Doug wakes up already behind. The room isn’t his, the light’s too sharp, and the first step out the door lands him in a version of the street that seems to have agreed on one thing: he doesn’t belong there.
That’s the entire setup behind Owl Be Damned’s new video, a simple premise that keeps folding in on itself.
“Well I’m feeling so high, hope everything is all right” hangs over it like a bad read of the morning after.
The band—Douglas Thompson on vocals, Joshua Boggs on guitar, Tom Lord on bass, and Ben Johnson on drums—have spent enough time behind bars to know how these stories usually go. They’ve heard them, lived around them, watched them repeat.

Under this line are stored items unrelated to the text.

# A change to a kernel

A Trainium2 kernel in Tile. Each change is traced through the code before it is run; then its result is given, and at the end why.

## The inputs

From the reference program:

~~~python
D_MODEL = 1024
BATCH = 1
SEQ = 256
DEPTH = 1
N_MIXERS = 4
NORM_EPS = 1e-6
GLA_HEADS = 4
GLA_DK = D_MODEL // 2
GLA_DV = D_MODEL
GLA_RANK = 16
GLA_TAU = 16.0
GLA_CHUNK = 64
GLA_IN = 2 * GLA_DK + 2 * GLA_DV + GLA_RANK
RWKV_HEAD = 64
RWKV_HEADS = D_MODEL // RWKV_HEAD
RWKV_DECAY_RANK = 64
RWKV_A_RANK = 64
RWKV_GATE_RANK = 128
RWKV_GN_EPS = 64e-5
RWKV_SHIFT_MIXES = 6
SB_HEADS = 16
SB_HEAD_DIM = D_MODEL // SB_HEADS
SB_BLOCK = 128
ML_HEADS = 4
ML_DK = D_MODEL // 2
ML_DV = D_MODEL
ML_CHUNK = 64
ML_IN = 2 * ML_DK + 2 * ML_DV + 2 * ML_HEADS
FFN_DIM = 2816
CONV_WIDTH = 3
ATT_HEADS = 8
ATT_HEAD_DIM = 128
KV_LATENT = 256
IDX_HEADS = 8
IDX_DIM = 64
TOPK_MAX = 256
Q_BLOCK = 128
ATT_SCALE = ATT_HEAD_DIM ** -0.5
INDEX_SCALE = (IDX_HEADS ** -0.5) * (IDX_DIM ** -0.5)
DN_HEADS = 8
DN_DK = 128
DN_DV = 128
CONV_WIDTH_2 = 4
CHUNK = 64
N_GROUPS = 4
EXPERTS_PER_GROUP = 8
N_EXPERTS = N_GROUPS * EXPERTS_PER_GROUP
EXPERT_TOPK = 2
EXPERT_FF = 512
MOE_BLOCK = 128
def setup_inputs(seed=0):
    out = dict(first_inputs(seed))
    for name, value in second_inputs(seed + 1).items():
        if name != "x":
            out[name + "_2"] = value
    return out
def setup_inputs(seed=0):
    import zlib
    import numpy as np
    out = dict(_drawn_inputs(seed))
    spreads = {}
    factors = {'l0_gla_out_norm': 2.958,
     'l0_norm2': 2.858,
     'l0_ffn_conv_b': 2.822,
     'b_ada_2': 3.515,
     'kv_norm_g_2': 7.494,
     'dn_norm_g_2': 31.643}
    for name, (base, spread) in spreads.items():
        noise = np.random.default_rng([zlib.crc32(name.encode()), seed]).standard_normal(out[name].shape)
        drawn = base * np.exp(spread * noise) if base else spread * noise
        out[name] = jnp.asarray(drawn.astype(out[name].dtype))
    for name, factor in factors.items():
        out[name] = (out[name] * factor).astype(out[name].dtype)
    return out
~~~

Here, it stretches into something less literal. “On a larger scale, it represents feeling alone and having to make one’s way through life’s many twisting and turning obstacles.”
Nothing in the video gives Doug a clean exit. He gets shouted at, pelted with whatever’s nearby, met with disgust for reasons that never land. “For no known reason, everyone is angry with Doug! And not just angry but irate!” Johnson says.
“People yell at him, throw things at him, throw up when he passes by, and just generally do not like him.” The goal stays the same the whole time—get home—but every step toward it feels like it’s happening on the wrong clock.
That warped sense of time was there from the start. The band filmed while playing the track at half speed, then snapped it back into place later. Doug drags himself forward while everything else cuts past him.
“It accentuates Doug… trudging through life while the rest of the world flies by around him.” The effect leans into a long-standing fascination with old stunt work and film tricks—Buster Keaton’s physical timing, the elastic pacing of The Gods Must Be Crazy—where speed becomes part of the joke, or the punishment.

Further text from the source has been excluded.